What to work on
Lines before the one containing "Core 0: PE waits for DVE, DVE waits for PE." are to be left out; reproduce that line and all the rest of the entries exactly.

Material to process

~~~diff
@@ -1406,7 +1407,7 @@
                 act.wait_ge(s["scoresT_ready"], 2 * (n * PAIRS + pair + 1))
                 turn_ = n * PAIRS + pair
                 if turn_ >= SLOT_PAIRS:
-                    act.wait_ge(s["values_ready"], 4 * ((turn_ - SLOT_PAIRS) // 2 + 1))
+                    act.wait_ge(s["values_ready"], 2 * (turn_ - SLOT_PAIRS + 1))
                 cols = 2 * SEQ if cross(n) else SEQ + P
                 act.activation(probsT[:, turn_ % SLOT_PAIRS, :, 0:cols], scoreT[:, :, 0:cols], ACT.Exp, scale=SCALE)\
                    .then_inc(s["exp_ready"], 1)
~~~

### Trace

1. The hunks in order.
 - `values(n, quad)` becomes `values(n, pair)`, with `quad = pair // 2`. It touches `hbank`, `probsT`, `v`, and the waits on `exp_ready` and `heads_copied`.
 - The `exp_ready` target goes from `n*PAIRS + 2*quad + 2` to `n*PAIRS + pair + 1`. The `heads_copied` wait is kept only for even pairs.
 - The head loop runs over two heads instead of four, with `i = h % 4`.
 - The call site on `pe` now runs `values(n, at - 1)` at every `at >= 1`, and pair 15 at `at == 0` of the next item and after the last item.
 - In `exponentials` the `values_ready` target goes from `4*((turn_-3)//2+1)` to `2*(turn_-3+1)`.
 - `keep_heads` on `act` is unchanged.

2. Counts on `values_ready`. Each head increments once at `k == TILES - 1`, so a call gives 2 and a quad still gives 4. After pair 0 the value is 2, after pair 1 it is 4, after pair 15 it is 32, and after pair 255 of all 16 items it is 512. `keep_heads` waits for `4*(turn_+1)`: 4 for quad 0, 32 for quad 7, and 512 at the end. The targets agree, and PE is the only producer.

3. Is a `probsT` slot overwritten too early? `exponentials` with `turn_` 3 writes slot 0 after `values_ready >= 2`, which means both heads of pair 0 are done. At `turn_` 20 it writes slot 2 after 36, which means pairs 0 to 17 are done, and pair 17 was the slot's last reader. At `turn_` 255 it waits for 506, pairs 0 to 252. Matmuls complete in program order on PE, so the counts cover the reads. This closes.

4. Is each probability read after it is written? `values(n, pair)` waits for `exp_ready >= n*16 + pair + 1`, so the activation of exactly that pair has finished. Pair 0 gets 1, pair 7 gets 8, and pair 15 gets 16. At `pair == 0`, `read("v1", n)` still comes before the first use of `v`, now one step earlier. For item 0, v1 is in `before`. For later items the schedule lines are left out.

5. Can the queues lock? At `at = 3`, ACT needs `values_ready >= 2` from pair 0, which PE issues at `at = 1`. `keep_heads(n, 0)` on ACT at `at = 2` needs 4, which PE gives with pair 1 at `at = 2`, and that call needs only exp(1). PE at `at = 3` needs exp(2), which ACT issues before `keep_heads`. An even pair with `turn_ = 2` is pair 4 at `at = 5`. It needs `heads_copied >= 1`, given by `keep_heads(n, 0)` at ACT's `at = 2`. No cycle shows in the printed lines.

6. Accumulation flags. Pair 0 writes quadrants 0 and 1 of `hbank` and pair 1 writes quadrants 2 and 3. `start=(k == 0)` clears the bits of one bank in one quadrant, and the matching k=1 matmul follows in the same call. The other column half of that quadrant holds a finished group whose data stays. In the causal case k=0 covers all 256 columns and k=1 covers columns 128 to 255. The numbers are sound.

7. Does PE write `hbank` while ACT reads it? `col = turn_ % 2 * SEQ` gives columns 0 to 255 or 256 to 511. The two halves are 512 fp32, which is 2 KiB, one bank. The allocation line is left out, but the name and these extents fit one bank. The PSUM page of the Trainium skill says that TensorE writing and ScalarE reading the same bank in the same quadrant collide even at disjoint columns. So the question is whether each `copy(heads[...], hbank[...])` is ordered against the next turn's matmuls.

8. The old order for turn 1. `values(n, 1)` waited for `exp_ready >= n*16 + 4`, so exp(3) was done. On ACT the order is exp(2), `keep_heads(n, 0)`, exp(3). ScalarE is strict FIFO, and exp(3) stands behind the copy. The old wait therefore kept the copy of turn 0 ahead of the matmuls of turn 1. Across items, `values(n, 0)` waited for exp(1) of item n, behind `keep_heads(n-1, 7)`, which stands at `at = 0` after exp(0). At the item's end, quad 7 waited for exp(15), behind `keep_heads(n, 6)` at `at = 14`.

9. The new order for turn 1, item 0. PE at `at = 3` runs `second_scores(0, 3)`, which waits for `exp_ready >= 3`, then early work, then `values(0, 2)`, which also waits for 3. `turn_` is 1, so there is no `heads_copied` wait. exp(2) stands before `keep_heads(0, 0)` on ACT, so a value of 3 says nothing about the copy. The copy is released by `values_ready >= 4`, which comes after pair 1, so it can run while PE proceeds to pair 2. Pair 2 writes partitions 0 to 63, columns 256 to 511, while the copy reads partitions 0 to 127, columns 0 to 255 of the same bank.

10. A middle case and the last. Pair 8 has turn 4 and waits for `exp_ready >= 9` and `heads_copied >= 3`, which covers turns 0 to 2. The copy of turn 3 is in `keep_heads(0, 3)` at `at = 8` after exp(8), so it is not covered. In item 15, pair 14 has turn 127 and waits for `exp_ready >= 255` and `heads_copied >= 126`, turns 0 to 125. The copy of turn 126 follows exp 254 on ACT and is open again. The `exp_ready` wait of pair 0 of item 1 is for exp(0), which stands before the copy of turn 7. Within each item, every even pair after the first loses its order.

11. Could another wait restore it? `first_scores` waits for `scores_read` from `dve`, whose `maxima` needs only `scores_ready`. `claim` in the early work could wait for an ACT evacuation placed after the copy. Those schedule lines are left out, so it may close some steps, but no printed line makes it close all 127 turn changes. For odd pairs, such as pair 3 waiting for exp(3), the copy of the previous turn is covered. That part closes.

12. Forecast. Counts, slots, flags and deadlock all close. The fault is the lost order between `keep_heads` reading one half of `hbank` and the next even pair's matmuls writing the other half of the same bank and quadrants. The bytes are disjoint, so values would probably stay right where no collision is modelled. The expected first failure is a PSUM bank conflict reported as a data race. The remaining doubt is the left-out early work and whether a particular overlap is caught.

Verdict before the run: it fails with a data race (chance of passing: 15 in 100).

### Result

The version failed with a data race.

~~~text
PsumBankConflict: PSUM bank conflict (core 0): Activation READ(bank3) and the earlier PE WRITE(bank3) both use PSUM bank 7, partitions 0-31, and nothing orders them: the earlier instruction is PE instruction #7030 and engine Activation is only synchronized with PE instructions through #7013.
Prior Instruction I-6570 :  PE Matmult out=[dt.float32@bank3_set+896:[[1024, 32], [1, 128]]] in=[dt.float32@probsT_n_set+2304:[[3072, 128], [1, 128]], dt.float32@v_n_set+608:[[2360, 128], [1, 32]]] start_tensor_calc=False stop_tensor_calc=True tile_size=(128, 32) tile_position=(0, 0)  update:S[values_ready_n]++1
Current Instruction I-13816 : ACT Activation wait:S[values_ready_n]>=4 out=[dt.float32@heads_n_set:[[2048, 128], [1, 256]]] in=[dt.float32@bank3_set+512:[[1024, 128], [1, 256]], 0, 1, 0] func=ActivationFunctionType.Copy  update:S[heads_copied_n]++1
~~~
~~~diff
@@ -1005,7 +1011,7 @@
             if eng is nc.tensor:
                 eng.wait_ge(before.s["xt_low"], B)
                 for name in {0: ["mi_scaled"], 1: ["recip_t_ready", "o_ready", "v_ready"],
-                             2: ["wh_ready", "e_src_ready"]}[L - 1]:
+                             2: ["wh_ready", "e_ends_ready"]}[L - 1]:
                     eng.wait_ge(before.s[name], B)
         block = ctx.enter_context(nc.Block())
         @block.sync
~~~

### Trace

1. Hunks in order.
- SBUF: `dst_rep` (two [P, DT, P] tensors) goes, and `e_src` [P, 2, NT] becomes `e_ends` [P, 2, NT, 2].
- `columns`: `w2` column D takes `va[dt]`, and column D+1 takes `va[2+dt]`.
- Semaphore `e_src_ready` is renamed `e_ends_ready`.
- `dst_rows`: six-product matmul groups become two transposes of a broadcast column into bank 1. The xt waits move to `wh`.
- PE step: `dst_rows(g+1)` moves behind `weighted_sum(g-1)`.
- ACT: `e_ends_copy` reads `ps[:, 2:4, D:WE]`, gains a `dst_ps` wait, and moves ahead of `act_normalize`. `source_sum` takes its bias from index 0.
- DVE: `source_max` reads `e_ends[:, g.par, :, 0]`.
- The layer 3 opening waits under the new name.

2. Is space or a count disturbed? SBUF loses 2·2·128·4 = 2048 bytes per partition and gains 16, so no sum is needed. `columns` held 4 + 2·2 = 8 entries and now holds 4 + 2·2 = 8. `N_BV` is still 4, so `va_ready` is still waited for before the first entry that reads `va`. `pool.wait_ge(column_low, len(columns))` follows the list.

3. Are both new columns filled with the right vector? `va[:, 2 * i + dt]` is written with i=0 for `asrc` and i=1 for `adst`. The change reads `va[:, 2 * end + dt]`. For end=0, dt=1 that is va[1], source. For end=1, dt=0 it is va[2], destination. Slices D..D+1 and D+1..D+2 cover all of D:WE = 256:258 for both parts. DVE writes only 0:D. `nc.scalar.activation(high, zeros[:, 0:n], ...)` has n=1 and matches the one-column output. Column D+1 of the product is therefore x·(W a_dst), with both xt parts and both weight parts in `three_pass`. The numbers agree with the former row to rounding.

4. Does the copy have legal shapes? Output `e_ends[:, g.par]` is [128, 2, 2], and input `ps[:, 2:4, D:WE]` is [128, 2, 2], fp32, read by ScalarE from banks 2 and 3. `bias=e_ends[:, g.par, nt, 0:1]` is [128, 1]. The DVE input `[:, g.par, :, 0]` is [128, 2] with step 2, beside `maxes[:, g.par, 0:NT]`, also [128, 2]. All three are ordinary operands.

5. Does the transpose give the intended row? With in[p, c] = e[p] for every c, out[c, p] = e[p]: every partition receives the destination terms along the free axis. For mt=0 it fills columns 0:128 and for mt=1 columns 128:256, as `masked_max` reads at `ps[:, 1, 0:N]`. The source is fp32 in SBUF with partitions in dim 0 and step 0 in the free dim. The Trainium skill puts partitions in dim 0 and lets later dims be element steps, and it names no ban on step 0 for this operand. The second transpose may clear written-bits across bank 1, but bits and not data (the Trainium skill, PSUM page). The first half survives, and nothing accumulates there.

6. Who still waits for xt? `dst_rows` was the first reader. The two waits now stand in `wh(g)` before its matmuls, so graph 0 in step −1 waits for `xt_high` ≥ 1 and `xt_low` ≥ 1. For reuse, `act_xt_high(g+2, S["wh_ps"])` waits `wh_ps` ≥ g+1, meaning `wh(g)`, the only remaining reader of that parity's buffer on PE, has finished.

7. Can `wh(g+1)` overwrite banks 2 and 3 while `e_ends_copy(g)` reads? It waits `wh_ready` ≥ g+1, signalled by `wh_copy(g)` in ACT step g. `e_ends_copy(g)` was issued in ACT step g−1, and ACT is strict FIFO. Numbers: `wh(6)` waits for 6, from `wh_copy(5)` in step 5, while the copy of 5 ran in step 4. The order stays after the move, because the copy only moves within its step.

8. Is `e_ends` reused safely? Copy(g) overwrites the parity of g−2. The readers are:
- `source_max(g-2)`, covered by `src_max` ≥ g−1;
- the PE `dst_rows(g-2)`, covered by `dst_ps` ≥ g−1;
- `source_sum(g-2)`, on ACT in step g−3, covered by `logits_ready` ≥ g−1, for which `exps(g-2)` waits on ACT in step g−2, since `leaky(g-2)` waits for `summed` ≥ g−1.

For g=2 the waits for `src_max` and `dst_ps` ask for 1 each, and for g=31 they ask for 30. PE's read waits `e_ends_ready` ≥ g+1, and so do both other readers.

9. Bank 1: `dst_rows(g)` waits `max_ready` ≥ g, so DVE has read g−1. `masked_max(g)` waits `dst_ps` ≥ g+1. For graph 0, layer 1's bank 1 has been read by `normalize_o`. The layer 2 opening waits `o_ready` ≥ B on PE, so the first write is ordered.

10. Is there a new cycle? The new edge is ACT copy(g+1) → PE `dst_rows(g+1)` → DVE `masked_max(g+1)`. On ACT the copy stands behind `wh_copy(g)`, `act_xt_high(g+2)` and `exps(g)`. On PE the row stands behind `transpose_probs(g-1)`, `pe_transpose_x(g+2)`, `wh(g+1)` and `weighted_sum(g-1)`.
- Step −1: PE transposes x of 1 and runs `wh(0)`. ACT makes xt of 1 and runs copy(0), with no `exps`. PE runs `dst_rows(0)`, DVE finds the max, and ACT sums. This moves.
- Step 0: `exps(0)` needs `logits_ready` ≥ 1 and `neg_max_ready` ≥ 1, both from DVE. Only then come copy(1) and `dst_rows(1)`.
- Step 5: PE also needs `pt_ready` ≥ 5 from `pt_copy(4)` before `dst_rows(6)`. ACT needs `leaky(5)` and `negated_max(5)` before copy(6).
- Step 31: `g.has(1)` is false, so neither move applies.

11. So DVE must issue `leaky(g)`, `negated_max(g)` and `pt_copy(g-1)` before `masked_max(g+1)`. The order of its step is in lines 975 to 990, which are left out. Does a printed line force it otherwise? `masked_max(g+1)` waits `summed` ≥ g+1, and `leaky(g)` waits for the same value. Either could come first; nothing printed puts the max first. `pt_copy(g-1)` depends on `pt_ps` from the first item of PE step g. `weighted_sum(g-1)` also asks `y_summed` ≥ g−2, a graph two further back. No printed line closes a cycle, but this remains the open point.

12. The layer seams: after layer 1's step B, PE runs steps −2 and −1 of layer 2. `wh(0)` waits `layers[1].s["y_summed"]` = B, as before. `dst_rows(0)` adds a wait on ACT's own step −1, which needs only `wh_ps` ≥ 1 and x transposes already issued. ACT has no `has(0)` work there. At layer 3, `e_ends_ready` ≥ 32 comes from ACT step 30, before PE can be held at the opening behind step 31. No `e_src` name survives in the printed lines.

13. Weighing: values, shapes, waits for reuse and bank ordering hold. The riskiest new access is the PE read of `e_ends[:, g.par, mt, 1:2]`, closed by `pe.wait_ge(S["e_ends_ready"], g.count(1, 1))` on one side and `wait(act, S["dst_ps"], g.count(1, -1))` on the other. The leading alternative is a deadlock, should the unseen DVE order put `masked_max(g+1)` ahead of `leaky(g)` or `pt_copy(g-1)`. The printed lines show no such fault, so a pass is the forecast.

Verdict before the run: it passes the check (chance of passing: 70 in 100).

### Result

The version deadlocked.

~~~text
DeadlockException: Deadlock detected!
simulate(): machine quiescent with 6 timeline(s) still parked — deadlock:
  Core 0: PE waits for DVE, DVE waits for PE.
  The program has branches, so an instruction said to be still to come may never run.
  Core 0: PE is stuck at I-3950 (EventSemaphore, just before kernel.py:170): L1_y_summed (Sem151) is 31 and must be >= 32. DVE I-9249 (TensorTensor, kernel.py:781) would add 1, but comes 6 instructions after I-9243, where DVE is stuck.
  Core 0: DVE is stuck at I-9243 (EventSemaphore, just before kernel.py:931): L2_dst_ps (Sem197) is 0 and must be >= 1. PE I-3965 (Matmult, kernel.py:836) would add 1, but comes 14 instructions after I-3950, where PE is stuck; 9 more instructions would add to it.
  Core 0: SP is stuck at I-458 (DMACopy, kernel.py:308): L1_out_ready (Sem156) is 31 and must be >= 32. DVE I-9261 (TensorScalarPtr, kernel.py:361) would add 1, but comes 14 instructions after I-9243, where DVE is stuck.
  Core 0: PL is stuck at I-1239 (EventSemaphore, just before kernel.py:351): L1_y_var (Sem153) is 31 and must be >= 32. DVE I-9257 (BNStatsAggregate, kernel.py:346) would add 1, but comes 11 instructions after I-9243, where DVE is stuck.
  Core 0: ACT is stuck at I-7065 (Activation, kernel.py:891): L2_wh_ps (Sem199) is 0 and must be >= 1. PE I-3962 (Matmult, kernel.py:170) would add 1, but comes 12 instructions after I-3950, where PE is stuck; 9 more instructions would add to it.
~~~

Solution
  Core 0: PE waits for DVE, DVE waits for PE.
  The program has branches, so an instruction said to be still to come may never run.
  Core 0: PE is stuck at I-3950 (EventSemaphore, just before kernel.py:170): L1_y_summed (Sem151) is 31 and must be >= 32. DVE I-9249 (TensorTensor, kernel.py:781) would add 1, but comes 6 instructions after I-9243, where DVE is stuck.
  Core 0: DVE is stuck at I-9243 (EventSemaphore, just before kernel.py:931): L2_dst_ps (Sem197) is 0 and must be >= 1. PE I-3965 (Matmult, kernel.py:836) would add 1, but comes 14 instructions after I-3950, where PE is stuck; 9 more instructions would add to it.
  Core 0: SP is stuck at I-458 (DMACopy, kernel.py:308): L1_out_ready (Sem156) is 31 and must be >= 32. DVE I-9261 (TensorScalarPtr, kernel.py:361) would add 1, but comes 14 instructions after I-9243, where DVE is stuck.
  Core 0: PL is stuck at I-1239 (EventSemaphore, just before kernel.py:351): L1_y_var (Sem153) is 31 and must be >= 32. DVE I-9257 (BNStatsAggregate, kernel.py:346) would add 1, but comes 11 instructions after I-9243, where DVE is stuck.
  Core 0: ACT is stuck at I-7065 (Activation, kernel.py:891): L2_wh_ps (Sem199) is 0 and must be >= 1. PE I-3962 (Matmult, kernel.py:170) would add 1, but comes 12 instructions after I-3950, where PE is stuck; 9 more instructions would add to it.
~~~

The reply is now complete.